Van Beijnum et al. [6] has demonstrated that Nampt/PBEF/visfatin expression evaluated on transcriptional and protein level, the latter using either Western-blot or immunochemistry, was concordant. Accordingly, we found the magnitude of its upregulation on mRNA and protein level, both determined using sensitive quantitative methods, namely, RT-qPCR and flow cytometry-based Luminex technology, comparable. Although there was no direct correlation between cytokine expression on mRNA and protein level, cancer dissemination was associated with the upregulation of both Nampt/PBEF/visfatin protein and mRNA. Moreover, with circulating visfatin significantly higher in patients with lymph node involvement, the association manifested itself at systemic level as well.

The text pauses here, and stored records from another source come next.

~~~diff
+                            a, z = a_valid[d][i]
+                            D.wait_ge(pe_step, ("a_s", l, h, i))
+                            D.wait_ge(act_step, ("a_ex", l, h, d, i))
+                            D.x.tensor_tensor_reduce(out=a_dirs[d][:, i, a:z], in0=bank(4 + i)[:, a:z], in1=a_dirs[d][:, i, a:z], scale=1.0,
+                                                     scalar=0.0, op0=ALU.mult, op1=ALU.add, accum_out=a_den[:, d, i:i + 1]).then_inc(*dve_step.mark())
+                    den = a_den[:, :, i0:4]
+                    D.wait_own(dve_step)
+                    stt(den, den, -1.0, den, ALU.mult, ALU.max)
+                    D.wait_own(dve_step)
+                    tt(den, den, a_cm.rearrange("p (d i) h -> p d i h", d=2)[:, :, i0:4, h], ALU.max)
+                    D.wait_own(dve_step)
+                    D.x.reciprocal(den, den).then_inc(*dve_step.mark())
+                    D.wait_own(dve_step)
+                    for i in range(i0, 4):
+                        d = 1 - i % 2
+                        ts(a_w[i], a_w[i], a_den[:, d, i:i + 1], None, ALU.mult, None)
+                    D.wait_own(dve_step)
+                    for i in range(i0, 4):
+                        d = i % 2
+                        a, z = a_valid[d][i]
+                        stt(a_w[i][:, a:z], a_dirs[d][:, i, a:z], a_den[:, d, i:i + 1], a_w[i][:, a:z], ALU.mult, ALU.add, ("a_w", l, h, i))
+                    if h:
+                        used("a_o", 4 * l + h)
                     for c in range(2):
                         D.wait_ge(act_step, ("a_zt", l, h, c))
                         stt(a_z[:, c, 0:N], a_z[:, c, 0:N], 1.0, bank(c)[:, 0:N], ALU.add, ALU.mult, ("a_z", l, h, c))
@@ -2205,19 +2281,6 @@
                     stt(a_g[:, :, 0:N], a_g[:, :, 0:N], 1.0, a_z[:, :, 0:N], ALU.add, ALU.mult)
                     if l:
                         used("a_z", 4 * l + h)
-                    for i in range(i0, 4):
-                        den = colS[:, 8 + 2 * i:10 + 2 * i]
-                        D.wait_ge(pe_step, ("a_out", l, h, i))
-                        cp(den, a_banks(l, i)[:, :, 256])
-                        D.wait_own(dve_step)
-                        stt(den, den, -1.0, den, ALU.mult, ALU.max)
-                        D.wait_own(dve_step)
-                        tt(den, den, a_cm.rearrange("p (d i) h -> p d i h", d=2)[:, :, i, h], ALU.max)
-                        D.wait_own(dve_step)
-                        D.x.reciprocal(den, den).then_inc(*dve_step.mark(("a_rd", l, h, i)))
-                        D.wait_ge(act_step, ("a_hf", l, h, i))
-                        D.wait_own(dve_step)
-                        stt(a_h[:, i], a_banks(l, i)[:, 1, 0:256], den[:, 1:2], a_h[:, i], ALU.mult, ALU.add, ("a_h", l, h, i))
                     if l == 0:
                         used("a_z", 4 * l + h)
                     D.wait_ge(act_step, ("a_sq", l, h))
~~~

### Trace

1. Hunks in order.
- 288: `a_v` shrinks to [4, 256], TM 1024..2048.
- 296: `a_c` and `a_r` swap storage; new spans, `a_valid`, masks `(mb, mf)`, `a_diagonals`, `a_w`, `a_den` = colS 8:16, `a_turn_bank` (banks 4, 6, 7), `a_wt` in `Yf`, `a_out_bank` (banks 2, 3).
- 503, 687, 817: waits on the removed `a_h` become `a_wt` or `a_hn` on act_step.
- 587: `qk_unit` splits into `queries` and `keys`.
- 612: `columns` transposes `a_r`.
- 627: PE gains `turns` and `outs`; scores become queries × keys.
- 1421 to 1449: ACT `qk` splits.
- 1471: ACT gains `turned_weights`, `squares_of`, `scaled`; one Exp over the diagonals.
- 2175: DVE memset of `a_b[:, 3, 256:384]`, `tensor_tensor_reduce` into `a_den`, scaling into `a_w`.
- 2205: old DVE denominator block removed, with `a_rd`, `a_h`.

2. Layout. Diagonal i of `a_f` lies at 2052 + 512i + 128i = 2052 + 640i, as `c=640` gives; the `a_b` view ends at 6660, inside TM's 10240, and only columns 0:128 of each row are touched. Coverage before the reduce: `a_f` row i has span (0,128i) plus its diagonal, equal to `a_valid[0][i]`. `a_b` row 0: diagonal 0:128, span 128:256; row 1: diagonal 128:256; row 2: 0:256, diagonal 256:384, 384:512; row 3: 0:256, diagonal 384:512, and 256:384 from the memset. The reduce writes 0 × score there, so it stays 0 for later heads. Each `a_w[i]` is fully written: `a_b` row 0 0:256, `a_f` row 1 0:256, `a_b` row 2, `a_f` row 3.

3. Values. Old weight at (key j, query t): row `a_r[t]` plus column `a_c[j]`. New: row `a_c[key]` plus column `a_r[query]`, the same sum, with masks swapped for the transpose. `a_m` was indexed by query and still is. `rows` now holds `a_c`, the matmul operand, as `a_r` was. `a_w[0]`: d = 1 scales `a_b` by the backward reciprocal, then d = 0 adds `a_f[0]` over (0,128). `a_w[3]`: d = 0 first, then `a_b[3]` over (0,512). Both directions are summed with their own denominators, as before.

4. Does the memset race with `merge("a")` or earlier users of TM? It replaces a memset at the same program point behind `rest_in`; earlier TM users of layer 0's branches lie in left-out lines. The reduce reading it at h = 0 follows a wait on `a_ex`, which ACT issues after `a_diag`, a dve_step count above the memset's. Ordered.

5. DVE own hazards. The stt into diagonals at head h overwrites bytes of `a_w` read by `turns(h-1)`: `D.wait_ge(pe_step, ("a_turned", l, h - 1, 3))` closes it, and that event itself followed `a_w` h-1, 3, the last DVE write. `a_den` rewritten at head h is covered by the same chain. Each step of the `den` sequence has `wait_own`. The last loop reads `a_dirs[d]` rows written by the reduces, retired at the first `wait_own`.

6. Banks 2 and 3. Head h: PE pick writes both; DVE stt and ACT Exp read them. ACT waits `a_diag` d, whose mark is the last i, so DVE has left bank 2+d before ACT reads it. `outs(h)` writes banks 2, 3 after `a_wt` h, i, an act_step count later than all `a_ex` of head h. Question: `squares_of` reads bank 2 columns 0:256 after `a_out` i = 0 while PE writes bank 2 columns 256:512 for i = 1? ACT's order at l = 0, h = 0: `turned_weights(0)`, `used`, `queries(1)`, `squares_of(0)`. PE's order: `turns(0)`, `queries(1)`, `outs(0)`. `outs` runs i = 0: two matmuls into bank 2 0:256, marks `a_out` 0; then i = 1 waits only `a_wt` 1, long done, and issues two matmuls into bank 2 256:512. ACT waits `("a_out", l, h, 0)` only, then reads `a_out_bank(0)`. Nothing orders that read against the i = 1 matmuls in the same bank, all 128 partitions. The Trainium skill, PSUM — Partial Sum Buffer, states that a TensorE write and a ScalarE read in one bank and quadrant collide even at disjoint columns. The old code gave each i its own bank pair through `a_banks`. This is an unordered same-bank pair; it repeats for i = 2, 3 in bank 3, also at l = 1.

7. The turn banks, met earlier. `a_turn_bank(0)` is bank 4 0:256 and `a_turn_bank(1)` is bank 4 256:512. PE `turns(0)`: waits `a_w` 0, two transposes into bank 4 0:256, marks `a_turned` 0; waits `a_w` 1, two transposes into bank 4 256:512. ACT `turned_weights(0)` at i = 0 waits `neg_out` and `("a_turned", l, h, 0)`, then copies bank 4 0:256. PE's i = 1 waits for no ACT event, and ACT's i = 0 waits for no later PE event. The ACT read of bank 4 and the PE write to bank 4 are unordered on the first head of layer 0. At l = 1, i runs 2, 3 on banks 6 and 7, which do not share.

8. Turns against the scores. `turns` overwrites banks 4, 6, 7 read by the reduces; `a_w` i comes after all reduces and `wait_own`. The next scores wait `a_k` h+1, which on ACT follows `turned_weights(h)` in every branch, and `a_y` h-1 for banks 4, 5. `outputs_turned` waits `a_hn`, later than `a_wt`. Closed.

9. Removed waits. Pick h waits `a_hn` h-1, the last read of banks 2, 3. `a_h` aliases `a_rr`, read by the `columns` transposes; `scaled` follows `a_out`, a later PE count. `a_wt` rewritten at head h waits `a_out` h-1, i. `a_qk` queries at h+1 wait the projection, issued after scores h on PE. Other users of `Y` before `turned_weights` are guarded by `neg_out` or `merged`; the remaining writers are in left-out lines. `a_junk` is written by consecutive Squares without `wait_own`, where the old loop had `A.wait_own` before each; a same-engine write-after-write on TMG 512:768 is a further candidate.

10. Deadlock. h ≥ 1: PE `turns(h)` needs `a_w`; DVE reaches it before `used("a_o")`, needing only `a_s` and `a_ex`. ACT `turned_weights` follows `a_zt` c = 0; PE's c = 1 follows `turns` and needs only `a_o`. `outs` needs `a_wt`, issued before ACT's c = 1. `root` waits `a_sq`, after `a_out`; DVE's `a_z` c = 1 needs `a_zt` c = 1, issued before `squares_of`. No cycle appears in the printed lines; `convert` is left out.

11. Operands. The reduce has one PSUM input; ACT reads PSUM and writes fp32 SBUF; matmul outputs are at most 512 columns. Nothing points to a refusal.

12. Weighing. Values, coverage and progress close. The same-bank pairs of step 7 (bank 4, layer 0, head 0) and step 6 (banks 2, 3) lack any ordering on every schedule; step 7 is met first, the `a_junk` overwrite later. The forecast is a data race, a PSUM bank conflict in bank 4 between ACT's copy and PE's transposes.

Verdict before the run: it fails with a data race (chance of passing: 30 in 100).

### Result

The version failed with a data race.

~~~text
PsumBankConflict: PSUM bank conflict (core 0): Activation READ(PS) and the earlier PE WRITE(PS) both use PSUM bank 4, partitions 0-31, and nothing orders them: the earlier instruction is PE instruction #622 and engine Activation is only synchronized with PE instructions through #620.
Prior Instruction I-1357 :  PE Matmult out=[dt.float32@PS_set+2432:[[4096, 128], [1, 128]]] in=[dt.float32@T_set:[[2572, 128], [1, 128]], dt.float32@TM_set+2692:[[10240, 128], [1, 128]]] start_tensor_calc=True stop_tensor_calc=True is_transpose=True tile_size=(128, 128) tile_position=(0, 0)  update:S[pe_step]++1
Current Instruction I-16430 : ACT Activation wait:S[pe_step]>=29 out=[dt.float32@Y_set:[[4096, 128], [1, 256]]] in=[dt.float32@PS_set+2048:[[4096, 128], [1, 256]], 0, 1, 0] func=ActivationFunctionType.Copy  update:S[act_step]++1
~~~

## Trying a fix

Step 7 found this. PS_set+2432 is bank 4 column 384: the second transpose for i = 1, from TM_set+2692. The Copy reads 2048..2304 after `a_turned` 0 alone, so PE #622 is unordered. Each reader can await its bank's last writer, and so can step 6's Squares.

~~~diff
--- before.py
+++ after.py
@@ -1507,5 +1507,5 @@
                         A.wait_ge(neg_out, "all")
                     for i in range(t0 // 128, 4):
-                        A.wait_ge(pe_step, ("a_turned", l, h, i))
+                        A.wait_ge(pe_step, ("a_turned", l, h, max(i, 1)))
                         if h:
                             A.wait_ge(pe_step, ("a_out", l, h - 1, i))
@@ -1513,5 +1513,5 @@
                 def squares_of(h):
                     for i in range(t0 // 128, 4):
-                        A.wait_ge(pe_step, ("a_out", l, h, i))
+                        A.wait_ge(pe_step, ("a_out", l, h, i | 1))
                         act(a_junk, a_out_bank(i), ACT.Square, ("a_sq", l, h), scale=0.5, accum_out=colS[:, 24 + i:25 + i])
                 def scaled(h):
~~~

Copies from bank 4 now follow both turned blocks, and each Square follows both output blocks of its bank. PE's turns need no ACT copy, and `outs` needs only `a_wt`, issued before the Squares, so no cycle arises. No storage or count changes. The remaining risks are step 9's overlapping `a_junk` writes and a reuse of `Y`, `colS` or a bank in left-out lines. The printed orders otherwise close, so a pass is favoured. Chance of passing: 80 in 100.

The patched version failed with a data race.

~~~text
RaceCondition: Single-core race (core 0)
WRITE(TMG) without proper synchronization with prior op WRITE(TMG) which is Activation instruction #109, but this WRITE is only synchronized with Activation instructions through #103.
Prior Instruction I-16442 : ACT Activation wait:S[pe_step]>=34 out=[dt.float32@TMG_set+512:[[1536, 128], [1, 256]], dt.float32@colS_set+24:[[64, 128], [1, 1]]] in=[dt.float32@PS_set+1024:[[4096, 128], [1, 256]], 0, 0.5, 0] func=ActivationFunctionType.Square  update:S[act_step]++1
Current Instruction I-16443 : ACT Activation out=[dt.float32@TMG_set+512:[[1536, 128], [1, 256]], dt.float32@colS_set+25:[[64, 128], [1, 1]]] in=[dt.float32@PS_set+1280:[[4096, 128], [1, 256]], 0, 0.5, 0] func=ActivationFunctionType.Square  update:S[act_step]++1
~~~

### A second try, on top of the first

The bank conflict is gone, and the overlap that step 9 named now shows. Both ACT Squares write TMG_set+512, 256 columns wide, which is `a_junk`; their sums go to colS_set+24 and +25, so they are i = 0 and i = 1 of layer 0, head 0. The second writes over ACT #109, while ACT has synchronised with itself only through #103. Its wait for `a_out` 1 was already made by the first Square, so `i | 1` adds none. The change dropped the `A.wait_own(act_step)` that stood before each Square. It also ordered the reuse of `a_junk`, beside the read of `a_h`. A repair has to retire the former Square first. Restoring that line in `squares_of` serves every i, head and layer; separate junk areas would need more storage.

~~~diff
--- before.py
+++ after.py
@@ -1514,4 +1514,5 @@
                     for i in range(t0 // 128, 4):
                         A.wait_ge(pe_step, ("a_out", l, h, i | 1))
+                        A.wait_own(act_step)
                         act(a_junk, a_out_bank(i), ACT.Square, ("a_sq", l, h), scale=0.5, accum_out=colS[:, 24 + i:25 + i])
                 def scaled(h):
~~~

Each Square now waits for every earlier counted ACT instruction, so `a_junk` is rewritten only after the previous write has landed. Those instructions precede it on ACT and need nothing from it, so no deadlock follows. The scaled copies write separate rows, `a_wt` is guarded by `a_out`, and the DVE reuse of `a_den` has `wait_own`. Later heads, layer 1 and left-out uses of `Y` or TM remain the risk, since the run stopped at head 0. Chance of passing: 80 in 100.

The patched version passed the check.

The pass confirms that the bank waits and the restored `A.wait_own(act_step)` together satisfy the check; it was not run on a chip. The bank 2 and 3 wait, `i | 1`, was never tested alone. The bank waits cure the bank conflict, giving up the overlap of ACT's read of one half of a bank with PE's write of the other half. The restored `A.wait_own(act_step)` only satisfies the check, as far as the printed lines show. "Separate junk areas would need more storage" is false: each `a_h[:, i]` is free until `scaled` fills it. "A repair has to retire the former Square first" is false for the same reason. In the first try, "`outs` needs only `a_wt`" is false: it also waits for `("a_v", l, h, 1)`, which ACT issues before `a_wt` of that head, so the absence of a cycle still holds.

Also the association with anemia and inflammatory mediators, discerned on transcriptional level both in bowel and in peripheral leukocytes, has been confirmed on systemic, protein level.

5. Conclusions

Taken together our results show Nampt/PBEF/visfatin overexpression in colorectal cancer that, both on transcriptional and protein level, locally and at systemic level, reflects metastatic potential of the disease and points at inflammatory stimuli and hypoxia as key inducers of its upregulation in CRC. They also demonstrate that the disease stage is reflected by Nampt/PBEF/visfatin upregulation in nontumor apparently normal colorectal tissue.